* [About this task]: Identify each line below containing the string "mult" and copy it.

* [Collected data]:
++++++++++
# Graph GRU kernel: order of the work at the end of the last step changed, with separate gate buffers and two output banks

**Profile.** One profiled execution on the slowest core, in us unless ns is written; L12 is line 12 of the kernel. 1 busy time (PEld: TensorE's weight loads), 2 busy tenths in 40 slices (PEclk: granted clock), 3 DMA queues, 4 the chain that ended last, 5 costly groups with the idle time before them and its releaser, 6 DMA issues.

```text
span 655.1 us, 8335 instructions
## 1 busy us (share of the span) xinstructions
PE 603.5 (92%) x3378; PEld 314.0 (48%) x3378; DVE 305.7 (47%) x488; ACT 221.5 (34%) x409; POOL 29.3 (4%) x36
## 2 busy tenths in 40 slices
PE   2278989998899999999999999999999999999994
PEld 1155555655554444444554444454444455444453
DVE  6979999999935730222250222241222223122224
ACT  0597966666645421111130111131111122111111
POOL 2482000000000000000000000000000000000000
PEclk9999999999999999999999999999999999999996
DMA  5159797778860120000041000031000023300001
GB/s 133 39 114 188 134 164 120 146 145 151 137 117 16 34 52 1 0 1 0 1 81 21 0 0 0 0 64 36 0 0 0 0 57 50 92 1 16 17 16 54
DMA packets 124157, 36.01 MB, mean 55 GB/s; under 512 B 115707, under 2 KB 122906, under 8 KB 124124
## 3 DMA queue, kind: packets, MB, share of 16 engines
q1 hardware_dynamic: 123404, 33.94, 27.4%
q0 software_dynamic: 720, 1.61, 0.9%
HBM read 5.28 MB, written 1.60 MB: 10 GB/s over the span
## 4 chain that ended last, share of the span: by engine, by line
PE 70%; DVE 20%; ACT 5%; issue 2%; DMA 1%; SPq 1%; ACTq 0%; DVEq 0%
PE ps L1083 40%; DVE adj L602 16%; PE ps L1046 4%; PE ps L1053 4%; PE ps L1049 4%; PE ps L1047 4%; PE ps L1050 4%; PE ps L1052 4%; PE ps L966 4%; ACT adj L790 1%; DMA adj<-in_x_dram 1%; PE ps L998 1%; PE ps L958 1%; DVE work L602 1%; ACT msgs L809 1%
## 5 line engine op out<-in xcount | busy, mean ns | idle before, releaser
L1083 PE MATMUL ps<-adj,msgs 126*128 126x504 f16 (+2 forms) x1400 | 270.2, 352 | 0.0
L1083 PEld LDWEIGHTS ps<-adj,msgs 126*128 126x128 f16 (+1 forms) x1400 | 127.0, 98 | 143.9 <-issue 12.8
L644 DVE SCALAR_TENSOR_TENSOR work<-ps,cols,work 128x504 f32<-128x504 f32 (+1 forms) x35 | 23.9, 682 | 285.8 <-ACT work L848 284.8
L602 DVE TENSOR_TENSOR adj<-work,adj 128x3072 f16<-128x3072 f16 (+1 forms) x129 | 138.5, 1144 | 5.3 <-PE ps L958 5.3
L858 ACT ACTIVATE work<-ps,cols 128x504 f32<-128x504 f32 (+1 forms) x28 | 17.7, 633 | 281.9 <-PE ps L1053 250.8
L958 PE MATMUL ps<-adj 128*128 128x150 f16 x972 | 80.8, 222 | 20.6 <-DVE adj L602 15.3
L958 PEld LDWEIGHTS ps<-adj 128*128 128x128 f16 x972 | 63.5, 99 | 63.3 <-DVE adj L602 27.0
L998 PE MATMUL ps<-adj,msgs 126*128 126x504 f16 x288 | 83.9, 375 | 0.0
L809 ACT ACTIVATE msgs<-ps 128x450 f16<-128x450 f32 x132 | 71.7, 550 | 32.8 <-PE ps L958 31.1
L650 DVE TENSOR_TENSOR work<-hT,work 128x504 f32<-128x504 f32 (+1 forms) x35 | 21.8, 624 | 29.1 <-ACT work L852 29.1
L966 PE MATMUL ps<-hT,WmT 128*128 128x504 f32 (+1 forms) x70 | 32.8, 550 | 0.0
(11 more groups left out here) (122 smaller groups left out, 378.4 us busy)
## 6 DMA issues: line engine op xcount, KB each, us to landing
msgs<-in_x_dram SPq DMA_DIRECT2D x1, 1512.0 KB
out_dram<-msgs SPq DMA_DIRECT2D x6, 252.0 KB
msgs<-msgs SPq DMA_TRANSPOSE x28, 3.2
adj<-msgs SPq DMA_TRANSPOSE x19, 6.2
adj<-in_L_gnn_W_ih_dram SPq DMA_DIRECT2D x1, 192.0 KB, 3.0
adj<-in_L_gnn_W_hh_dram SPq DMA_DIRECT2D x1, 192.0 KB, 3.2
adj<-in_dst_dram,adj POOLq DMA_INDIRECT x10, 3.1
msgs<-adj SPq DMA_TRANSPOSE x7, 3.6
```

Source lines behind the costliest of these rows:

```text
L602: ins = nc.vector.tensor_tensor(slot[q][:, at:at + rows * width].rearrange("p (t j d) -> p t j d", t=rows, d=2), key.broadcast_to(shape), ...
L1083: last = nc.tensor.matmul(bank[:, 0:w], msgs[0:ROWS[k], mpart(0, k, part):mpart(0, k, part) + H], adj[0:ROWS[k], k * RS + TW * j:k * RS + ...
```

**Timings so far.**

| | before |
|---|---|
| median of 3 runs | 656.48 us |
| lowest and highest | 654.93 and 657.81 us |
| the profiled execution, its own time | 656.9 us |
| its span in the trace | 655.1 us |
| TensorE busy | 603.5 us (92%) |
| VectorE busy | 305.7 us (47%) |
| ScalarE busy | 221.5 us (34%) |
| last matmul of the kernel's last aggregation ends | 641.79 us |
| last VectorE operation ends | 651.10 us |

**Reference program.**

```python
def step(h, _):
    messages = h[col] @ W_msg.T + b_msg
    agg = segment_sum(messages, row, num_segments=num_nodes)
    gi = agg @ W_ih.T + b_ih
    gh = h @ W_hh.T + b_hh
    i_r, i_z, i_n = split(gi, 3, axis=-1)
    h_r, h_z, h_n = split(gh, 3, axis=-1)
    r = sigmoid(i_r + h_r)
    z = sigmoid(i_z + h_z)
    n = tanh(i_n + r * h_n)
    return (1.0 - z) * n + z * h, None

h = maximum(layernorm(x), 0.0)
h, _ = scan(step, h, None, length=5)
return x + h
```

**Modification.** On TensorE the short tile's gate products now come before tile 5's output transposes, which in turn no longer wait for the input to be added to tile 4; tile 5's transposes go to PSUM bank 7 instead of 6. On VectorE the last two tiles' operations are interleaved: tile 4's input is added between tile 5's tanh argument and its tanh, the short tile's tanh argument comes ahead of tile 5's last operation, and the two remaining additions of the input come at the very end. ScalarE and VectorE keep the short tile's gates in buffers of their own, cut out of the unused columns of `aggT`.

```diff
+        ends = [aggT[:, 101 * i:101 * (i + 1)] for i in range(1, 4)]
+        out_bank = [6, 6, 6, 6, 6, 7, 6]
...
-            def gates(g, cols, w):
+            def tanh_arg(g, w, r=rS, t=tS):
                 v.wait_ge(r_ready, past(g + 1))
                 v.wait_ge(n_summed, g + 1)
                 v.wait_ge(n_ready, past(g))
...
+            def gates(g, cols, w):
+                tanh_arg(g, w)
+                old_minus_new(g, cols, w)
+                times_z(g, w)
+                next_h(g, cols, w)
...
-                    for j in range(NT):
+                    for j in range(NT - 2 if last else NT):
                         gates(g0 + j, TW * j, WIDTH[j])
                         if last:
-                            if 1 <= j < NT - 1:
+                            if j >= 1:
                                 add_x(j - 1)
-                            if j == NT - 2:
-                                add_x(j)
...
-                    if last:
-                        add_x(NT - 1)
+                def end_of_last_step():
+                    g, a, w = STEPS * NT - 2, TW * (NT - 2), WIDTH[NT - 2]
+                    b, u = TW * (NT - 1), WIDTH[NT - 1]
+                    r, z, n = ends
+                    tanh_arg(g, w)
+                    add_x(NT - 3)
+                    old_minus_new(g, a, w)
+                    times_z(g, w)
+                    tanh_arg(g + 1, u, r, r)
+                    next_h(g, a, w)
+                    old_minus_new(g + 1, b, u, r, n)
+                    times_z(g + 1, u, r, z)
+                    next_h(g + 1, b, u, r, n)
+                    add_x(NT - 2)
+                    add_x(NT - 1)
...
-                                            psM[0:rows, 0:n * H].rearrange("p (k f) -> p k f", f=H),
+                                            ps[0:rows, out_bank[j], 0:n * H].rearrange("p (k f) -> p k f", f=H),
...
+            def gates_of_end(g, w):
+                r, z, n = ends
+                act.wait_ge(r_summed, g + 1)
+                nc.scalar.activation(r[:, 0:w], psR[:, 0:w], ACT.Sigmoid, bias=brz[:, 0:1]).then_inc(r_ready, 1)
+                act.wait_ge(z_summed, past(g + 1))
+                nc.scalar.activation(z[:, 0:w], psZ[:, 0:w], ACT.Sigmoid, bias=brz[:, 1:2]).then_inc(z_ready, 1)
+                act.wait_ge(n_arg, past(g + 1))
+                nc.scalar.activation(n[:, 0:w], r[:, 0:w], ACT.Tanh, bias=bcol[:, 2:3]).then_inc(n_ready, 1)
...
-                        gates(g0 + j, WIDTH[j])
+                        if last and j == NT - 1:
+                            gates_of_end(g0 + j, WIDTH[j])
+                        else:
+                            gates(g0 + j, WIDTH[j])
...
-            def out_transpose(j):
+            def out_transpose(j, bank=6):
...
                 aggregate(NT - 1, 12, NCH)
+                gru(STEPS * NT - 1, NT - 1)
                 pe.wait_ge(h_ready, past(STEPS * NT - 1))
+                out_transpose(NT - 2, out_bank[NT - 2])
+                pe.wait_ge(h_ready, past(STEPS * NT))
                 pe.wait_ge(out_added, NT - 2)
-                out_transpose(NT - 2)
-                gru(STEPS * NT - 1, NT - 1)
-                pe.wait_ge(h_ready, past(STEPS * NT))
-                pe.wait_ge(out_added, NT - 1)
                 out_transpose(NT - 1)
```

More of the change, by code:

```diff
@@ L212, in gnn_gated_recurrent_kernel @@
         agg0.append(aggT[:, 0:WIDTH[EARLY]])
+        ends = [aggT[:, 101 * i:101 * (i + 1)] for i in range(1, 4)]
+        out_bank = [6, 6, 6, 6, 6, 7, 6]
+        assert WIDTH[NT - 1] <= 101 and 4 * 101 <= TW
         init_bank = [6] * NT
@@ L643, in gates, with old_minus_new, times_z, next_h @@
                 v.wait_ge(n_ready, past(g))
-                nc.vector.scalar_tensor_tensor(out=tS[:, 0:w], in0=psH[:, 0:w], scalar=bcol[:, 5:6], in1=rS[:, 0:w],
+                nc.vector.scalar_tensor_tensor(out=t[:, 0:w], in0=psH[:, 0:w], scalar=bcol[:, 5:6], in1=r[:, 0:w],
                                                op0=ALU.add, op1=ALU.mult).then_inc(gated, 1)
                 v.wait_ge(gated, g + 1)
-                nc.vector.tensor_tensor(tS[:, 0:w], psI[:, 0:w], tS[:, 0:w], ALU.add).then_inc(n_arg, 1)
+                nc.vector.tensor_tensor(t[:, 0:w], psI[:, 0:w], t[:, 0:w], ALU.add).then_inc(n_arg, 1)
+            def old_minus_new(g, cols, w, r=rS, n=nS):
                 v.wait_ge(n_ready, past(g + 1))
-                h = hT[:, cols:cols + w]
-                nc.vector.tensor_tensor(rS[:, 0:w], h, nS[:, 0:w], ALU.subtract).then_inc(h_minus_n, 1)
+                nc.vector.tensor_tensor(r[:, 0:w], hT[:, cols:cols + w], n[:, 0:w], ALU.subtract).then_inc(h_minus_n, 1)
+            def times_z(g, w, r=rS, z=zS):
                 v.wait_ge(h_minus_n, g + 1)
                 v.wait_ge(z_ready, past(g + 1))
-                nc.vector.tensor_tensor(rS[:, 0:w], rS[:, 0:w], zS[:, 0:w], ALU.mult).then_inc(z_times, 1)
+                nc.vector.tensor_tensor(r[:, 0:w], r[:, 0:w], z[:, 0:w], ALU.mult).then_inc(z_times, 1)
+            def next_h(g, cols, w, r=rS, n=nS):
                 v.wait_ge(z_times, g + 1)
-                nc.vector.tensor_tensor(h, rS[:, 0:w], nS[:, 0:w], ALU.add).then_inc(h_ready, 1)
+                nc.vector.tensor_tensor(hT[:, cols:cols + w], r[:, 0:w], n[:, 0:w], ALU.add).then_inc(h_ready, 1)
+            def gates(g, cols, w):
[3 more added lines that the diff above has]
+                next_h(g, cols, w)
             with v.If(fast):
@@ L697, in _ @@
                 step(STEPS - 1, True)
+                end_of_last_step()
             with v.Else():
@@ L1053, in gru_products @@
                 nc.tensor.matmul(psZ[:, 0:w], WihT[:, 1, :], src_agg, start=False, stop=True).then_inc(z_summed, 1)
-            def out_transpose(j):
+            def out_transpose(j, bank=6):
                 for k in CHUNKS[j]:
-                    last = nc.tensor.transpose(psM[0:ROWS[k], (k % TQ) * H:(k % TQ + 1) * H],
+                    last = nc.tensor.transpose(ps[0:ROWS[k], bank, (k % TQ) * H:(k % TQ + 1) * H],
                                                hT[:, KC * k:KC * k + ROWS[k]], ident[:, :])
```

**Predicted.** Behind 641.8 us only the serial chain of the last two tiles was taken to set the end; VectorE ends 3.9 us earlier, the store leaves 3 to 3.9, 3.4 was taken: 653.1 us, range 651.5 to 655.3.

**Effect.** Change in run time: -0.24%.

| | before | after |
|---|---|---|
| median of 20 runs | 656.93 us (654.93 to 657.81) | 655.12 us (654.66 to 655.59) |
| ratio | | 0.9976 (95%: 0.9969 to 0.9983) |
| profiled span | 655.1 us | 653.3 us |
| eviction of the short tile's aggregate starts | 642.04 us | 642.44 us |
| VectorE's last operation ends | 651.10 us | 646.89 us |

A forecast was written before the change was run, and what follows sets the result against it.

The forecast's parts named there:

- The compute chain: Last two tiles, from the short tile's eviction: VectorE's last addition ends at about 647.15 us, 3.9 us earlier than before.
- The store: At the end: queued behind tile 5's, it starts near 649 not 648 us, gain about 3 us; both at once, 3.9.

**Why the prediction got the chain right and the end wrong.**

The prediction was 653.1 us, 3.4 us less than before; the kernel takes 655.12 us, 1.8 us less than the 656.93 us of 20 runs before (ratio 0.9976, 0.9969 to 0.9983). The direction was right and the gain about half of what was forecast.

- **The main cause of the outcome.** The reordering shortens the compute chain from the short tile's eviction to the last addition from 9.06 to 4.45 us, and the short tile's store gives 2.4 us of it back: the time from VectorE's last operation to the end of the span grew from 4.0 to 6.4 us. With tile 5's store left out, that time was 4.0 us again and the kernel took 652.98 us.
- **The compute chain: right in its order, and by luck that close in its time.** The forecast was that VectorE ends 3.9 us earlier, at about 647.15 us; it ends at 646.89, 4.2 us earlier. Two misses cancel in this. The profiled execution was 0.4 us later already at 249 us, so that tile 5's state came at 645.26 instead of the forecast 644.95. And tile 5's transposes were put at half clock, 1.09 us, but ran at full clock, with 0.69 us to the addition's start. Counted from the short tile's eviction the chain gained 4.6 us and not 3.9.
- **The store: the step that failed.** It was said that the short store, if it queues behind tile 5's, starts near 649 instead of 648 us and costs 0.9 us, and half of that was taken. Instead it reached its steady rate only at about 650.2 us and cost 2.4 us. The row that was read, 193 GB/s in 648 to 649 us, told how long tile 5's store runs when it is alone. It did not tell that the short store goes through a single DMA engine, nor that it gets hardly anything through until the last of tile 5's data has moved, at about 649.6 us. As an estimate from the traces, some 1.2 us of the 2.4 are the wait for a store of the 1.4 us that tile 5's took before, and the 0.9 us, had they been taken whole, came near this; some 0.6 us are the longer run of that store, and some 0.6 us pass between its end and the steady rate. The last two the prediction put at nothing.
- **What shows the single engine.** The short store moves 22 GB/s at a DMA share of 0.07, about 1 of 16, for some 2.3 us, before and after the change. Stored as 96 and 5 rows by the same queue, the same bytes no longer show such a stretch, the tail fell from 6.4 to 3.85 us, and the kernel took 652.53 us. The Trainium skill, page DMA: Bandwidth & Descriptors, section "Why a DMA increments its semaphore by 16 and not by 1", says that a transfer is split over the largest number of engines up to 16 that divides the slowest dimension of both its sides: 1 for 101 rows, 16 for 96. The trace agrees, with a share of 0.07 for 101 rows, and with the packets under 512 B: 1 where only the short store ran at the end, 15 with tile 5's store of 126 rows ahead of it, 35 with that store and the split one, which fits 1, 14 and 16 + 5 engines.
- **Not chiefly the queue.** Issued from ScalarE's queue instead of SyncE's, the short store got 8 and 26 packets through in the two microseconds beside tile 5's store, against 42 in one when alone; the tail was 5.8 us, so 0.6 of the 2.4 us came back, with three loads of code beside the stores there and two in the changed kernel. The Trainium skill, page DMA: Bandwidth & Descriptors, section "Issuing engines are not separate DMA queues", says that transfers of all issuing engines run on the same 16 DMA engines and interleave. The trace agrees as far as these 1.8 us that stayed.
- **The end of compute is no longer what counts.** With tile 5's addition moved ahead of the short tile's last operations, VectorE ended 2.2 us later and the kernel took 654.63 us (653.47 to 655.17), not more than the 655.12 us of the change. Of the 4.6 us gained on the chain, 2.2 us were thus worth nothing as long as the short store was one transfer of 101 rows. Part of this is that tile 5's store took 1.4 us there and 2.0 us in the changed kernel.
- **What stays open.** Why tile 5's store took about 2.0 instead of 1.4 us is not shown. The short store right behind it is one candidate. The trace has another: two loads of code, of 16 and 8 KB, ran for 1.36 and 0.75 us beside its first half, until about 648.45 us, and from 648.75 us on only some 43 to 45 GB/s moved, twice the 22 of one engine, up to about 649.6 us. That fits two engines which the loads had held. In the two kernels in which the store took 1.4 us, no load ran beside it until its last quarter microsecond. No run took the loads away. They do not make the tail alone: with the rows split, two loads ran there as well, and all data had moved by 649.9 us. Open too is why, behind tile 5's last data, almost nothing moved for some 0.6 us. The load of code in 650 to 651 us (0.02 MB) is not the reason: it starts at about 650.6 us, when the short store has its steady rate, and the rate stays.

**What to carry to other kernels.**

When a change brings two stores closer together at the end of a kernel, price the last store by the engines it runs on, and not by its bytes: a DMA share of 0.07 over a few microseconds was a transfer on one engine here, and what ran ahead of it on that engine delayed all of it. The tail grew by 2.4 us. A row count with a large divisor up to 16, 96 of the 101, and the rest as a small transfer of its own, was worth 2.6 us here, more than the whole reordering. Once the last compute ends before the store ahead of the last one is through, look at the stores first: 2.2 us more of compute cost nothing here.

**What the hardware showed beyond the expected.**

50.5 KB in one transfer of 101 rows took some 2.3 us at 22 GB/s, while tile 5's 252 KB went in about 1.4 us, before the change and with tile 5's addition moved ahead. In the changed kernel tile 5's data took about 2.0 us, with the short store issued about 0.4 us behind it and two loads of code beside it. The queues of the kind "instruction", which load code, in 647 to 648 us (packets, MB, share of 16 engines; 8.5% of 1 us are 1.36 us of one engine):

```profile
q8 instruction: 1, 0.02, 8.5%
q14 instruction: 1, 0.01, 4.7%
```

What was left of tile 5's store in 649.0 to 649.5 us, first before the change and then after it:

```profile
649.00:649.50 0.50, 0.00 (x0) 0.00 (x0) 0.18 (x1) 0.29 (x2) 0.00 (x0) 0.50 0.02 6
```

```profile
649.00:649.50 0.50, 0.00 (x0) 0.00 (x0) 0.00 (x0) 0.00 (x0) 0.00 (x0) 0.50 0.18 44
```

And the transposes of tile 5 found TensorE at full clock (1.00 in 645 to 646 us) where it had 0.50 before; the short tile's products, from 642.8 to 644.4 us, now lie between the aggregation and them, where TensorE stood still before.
++++++++++
* [Your solution]:
                                                op0=ALU.add, op1=ALU.mult).then_inc(gated, 1)
-                nc.vector.tensor_tensor(rS[:, 0:w], rS[:, 0:w], zS[:, 0:w], ALU.mult).then_inc(z_times, 1)
+                nc.vector.tensor_tensor(r[:, 0:w], r[:, 0:w], z[:, 0:w], ALU.mult).then_inc(z_times, 1)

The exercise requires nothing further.